While at Les Cotils, Paul became involved in the ecumenical movement and Christian charities, which took him to divided communities around the world, including Belfast, Palestine and West Africa, a trip which later proved a turning point in bringing the Fairtrade movement to Guernsey. He kept a photographic journal of some of these visits, which meant he had recent experience of the power of photography when he was "trying to find something creative as part of recovery from addiction" a few years later.
Pictured: One of several beautiful and intriguing portraits which hang in the entrance of Paul's studio in Commercial Arcade. Credit: Paul Chambers.
"I made a choice to go freelance in October 2019. We were in a position where I didn't have to worry about work for the rest of that year. I'd met Graham Jackson – through both using Fuji – and we’d got to know each other quite well for about a year. When we were beginning to come out of the first lockdown, Graham asked me to pop round for a socially distanced cup of tea. He told me he'd been wanting to retire for about five years and that he'd love me to take it on. On 1 July 2020, I took over here.
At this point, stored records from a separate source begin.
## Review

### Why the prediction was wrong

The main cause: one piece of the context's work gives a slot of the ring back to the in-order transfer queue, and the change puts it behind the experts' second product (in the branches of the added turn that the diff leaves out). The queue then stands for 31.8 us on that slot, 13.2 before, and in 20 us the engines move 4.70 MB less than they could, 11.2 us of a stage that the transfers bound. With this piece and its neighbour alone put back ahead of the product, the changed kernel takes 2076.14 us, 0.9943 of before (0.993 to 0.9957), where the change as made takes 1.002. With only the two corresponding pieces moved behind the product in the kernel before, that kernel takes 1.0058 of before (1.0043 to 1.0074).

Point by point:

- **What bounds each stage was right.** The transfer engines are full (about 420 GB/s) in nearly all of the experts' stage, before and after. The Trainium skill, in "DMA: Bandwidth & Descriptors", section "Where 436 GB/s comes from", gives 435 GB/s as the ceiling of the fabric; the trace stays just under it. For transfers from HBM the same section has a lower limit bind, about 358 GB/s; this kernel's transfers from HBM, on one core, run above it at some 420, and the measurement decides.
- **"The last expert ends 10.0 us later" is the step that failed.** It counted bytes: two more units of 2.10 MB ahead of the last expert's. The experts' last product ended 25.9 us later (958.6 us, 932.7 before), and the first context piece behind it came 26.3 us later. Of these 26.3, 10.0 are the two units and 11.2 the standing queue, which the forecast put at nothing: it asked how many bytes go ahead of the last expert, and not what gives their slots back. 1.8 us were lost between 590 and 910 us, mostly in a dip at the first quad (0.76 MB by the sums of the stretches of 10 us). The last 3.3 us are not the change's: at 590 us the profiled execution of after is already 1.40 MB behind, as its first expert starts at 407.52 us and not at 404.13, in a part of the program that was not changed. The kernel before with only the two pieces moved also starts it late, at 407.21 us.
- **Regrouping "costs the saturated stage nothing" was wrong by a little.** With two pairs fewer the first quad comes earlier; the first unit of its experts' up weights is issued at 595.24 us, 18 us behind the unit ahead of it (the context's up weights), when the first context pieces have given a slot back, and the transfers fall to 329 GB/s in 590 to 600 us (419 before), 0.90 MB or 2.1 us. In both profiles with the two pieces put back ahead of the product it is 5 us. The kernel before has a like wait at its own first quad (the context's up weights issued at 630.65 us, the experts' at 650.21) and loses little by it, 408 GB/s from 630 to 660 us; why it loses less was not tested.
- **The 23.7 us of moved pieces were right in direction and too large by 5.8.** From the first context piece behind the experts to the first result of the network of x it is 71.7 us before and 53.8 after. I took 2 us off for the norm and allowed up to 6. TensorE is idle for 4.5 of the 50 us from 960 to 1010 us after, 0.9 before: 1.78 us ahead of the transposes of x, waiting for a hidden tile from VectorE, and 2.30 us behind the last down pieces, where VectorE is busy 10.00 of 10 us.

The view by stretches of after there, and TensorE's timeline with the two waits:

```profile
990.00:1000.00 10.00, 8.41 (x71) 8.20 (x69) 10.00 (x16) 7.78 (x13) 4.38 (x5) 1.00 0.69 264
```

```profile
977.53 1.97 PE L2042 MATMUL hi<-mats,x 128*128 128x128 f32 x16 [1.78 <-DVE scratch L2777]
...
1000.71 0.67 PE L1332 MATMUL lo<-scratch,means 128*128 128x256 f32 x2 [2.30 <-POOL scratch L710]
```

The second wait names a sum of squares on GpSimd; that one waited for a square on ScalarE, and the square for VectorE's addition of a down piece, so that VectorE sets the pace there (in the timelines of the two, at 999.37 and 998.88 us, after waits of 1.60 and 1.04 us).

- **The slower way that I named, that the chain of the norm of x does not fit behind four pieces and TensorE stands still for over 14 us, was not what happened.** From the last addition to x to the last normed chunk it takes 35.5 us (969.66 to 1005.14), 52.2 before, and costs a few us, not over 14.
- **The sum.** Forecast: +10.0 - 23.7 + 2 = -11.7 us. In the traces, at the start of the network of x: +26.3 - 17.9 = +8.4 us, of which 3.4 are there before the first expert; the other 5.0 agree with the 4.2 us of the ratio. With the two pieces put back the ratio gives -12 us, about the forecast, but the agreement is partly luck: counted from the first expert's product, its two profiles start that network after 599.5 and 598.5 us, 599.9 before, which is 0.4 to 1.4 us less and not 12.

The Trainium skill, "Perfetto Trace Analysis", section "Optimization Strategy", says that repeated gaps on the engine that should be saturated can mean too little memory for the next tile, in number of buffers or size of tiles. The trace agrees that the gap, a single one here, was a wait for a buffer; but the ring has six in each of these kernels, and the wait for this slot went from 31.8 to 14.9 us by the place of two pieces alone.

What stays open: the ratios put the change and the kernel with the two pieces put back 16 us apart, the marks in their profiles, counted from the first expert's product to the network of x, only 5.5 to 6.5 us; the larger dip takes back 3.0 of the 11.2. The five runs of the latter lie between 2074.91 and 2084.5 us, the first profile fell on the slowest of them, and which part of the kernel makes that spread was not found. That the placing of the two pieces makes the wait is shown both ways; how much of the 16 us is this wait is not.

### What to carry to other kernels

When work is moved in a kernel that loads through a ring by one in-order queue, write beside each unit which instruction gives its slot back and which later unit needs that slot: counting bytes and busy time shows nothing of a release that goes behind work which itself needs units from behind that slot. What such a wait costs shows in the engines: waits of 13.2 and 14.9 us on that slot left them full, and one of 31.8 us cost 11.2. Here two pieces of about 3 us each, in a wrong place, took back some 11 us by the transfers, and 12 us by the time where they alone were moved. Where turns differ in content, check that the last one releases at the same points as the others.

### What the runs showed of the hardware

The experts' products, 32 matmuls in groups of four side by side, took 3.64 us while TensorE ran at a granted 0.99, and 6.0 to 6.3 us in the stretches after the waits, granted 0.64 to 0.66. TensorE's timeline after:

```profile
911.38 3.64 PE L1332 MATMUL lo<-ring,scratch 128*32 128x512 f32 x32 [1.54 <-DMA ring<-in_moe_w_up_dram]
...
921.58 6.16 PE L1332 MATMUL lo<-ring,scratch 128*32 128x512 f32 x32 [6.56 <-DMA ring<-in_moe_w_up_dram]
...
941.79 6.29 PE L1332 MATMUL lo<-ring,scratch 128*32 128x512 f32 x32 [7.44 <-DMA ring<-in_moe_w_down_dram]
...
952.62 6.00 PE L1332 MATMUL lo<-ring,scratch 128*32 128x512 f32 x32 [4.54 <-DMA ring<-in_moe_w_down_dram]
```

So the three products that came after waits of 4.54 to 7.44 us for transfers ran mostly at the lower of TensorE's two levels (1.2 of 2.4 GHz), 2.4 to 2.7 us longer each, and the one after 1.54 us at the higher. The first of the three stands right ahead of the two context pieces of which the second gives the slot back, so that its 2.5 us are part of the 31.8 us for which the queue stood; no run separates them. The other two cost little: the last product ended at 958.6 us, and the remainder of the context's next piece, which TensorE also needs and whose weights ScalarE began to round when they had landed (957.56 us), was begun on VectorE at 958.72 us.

"I wake up every morning and I come here or I get to photo great people at their wedding yesterday or I get to do a great shoot at the Bathing Pools at 06:30 this morning. I sit on literary, photography and Women in Public Life committees. How lucky am I?
"I’ve had so much kindness from people who in some cases I didn't even know knew me. From Bailiffs, deputies, teachers, ex-colleagues, lads I worked with in the prison. I don't feel there were many people who disliked me. Anyone worth their salt realised I wasn't a bad person in the past – I was just making unhealthy decisions. After lockdown, I found that people were willing to take a chance on someone new who was doing something a bit different with photography.
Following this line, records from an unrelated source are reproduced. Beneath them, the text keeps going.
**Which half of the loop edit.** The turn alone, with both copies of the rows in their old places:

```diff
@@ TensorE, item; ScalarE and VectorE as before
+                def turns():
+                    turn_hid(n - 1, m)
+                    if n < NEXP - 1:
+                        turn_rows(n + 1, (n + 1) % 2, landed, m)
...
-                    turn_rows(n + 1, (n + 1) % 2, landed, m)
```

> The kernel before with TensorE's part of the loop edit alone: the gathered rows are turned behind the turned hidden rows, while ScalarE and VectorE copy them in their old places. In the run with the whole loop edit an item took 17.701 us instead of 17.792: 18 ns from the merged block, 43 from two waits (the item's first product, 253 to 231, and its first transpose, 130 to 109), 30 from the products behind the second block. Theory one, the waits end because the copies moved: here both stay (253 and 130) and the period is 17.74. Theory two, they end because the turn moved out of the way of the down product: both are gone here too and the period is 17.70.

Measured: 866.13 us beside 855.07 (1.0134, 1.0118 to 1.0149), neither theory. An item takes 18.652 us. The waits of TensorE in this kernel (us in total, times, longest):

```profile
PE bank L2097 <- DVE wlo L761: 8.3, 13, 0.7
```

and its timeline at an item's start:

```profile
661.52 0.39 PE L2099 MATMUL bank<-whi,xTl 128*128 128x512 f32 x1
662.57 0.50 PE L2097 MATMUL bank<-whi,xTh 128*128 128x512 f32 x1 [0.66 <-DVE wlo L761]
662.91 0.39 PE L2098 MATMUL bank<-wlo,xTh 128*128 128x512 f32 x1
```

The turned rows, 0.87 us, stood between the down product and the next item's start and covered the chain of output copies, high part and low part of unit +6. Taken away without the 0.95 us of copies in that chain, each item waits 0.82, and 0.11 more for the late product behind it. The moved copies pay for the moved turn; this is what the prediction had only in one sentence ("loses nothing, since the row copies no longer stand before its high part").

"I have found myself and my voice through the medium of photography. People interest me. I've always been drawn to the marginalised, downtrodden, voiceless. The disparity between the haves and have nots is extraordinary in Guernsey – more obvious than anywhere else I've lived. I don't understand why many people can't see this here."
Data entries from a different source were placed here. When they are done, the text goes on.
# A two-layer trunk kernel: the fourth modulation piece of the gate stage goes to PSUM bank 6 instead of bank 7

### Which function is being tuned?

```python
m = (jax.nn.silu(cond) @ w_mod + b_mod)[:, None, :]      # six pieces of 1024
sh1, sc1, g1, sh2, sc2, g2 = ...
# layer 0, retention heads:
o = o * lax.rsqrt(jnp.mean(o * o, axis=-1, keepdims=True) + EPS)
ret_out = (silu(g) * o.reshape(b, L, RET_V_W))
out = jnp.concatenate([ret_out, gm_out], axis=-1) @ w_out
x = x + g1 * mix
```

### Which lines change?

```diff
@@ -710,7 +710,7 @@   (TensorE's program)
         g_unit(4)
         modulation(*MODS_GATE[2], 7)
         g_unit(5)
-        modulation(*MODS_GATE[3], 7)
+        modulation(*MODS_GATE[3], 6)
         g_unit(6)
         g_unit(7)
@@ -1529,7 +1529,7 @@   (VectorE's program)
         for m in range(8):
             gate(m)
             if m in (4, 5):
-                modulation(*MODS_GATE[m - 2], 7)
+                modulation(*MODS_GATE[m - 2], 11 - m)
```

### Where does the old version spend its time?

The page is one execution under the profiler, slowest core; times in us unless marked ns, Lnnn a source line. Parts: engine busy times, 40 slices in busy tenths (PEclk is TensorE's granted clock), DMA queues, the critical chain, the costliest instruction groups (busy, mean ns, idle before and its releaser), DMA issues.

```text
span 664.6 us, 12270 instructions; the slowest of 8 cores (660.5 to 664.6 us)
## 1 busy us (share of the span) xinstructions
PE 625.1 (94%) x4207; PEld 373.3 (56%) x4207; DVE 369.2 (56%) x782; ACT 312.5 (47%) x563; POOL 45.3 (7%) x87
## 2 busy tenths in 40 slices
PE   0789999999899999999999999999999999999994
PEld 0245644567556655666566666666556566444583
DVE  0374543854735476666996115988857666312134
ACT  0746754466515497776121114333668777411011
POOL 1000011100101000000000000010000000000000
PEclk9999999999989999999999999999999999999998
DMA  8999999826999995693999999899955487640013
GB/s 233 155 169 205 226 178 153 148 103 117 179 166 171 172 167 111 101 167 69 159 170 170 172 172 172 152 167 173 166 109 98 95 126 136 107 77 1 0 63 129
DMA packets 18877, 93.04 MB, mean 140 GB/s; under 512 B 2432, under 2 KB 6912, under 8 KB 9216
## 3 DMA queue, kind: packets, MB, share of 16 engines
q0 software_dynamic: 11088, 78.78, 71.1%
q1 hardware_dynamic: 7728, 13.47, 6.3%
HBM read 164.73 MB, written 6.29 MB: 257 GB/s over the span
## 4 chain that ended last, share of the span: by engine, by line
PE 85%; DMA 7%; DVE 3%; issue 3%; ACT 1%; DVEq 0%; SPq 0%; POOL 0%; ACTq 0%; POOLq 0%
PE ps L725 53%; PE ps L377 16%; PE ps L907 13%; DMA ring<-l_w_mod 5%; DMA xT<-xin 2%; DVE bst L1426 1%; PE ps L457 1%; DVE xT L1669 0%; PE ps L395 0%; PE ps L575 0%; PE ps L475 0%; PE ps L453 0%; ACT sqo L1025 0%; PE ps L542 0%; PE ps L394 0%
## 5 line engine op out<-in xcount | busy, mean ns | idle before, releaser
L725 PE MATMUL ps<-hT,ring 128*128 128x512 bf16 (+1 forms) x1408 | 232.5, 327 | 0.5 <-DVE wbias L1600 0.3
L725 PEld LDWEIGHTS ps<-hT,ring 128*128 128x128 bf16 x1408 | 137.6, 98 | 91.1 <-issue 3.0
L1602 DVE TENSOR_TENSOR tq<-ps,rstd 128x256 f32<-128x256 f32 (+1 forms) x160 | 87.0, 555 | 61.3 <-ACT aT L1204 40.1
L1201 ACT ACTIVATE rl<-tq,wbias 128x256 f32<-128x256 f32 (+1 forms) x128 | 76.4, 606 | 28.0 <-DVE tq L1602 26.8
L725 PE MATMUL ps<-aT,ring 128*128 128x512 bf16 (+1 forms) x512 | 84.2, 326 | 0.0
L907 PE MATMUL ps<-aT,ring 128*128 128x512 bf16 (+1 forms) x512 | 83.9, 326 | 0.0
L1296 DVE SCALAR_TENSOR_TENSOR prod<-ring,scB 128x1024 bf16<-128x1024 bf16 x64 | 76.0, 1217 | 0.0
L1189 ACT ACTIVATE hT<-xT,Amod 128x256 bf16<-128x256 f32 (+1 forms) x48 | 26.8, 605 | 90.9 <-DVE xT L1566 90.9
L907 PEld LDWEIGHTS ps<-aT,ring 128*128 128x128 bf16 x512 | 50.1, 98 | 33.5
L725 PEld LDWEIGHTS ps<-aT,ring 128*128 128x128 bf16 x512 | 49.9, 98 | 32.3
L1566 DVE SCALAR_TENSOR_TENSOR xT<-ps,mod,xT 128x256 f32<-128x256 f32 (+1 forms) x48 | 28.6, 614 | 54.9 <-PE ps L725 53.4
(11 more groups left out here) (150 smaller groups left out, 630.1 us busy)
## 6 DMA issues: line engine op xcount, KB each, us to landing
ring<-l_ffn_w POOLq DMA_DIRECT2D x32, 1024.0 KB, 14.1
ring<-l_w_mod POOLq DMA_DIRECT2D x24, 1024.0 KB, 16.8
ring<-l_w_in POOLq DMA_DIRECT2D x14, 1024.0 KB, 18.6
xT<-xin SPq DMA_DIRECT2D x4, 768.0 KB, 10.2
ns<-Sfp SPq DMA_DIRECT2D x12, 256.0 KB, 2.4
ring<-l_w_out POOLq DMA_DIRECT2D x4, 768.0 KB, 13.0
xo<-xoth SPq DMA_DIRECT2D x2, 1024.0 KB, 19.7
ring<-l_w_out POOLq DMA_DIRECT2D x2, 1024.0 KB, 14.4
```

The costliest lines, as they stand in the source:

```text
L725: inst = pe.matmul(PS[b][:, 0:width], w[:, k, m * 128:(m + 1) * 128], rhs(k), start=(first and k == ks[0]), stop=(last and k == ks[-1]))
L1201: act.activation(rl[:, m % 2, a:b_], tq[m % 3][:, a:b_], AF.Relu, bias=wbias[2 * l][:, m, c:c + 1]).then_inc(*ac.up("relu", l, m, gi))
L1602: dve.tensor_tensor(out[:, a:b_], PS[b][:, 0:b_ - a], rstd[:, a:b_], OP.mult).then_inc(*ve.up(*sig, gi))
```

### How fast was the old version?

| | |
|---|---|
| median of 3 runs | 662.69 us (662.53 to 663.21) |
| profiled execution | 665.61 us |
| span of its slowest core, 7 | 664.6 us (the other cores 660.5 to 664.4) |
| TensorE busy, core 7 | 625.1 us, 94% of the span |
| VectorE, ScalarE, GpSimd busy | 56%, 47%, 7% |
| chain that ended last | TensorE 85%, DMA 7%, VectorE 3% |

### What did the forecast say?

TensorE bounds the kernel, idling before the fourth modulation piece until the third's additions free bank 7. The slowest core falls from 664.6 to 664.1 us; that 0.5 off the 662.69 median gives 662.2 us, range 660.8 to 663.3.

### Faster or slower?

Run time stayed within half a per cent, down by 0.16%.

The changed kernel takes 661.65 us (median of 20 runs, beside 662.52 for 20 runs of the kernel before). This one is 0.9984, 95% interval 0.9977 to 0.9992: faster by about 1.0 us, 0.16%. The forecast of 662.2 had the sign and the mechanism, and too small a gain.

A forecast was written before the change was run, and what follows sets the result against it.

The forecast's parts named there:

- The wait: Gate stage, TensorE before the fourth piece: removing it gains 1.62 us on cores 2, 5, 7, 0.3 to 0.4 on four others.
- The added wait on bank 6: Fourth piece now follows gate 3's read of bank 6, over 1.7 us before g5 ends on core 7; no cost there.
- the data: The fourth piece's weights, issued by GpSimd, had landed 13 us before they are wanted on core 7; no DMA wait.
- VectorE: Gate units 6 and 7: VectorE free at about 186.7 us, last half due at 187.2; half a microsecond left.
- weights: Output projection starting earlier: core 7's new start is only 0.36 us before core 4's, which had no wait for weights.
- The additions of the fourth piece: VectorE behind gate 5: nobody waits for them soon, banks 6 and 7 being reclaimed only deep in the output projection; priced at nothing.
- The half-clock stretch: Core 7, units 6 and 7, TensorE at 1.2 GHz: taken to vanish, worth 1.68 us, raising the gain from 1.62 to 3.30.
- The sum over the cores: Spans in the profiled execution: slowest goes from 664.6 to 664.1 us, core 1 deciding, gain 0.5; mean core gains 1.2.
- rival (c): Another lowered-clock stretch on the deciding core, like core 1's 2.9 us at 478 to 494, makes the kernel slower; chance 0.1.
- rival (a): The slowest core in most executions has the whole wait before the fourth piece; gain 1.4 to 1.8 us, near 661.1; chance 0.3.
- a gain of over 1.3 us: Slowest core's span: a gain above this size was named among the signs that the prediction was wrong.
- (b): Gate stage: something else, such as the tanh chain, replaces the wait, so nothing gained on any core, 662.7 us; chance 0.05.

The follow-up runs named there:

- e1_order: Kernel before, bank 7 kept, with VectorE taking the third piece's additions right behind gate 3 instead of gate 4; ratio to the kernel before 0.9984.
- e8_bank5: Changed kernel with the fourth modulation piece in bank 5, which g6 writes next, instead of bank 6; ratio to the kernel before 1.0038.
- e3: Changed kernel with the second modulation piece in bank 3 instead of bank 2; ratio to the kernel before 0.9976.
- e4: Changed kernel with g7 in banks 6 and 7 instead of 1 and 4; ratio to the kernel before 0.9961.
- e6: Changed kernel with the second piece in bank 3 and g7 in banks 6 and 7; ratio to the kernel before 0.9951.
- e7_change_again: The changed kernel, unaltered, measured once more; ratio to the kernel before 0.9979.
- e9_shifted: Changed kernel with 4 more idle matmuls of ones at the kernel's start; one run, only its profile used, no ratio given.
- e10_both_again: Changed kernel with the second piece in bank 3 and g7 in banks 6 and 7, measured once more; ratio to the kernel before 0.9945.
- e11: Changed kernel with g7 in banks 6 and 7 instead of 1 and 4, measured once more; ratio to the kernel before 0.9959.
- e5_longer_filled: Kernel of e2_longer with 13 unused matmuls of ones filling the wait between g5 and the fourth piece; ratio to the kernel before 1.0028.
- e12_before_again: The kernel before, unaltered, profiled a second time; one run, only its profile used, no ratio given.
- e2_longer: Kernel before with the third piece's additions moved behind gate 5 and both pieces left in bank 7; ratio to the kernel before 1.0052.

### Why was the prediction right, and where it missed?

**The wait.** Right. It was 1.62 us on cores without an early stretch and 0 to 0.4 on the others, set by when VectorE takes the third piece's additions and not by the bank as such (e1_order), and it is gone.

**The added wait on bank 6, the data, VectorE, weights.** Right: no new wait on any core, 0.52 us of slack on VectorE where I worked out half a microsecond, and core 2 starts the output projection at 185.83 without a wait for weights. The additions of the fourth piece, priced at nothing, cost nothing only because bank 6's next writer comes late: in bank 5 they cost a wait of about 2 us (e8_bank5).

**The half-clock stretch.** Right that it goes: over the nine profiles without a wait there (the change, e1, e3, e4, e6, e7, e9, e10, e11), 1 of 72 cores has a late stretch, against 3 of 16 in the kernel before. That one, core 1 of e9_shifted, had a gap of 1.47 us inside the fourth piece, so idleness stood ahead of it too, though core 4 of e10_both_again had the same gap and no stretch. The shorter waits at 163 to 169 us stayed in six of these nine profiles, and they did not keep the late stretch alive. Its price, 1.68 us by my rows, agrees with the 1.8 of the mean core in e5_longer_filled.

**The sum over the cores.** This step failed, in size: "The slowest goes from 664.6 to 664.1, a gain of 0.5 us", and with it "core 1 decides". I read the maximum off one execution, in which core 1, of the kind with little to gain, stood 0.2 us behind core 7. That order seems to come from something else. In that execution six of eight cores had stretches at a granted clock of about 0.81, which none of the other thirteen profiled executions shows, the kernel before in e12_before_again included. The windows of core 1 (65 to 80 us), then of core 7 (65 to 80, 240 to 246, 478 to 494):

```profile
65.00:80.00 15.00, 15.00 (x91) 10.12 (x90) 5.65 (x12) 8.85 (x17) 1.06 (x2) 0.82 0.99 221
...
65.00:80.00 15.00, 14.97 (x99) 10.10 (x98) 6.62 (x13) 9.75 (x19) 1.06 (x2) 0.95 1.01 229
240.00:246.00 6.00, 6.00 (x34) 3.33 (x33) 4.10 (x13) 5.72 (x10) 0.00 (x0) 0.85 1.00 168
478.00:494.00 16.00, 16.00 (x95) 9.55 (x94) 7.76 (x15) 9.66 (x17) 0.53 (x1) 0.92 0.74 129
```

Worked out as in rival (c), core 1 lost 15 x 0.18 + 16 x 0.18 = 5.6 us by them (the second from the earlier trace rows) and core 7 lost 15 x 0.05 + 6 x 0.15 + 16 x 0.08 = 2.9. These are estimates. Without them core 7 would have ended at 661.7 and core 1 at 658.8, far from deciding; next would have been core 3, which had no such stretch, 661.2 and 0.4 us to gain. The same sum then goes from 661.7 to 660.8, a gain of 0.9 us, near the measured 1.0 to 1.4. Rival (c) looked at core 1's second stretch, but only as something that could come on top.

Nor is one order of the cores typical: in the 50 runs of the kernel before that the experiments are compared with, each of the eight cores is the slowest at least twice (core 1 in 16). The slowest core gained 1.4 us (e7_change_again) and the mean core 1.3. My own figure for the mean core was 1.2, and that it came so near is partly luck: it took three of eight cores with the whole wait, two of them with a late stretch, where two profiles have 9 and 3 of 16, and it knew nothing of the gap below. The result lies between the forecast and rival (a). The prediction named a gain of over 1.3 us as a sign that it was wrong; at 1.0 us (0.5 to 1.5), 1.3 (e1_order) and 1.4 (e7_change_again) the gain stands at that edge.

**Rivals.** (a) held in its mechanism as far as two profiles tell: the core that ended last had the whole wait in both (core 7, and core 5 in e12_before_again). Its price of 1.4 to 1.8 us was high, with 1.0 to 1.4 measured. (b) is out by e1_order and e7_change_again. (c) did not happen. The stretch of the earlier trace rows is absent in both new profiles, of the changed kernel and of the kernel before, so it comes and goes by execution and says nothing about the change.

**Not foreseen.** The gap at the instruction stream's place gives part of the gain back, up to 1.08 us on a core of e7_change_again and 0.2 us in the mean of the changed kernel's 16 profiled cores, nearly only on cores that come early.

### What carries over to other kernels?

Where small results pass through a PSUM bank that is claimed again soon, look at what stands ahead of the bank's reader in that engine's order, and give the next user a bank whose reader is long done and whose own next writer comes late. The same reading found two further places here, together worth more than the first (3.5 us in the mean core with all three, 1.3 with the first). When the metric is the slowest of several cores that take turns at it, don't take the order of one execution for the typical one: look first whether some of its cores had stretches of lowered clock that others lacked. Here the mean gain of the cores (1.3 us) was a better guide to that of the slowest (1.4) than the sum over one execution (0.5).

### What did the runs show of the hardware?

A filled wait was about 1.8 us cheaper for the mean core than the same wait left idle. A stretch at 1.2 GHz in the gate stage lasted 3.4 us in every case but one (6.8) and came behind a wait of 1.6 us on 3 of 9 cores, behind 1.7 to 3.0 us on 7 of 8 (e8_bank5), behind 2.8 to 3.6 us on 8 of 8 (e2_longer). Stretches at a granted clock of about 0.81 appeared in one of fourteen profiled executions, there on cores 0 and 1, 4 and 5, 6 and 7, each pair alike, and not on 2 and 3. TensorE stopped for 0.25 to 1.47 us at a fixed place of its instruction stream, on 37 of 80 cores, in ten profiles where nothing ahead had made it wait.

Pictured: Paul takes great pleasure and pride in his photography of all parts of society in Guernsey. Credit: Paul Chambers.
Paul continues to attend AA meetings weekly, partly because he remembers the encouragement he once drew from people who had been a long time dry, and he hopes to help other alcoholics see that there can be a journey of recovery ahead of them.
In difficult moments – "when I need to let go of the destructive parts of my life" – he finds comfort in the words of Springsteen: "We all have our broken pieces. Emotionally, spiritually, in this life nobody gets away unhurt. We're always trying to find somebody whose broken pieces fit with our broken pieces, and something whole emerges…I found this with Sarah…Life's mysteries remain and deepen, its answers unresolved.
"So, I walk on through the dark because that's where the next morning is. And I guess that's where the connection is with recovery and photography. Something happens between an addict and the darkness which is similar to the process of developing photographs, the way we did it before the digital age. The photograph, as it was printed in the darkroom, became visible, bit by bit. As you walk on through the darkness of living, a day at time, the same chemical process takes place. The inner chambers of the soul are like the photographer's darkroom; like a laboratory. One cannot stay there all the time or it becomes the solitary cell of the neurotic. Like the pictures I make, eventually I have to leave the darkness and walk into the light, the beginning, and know it for the first time."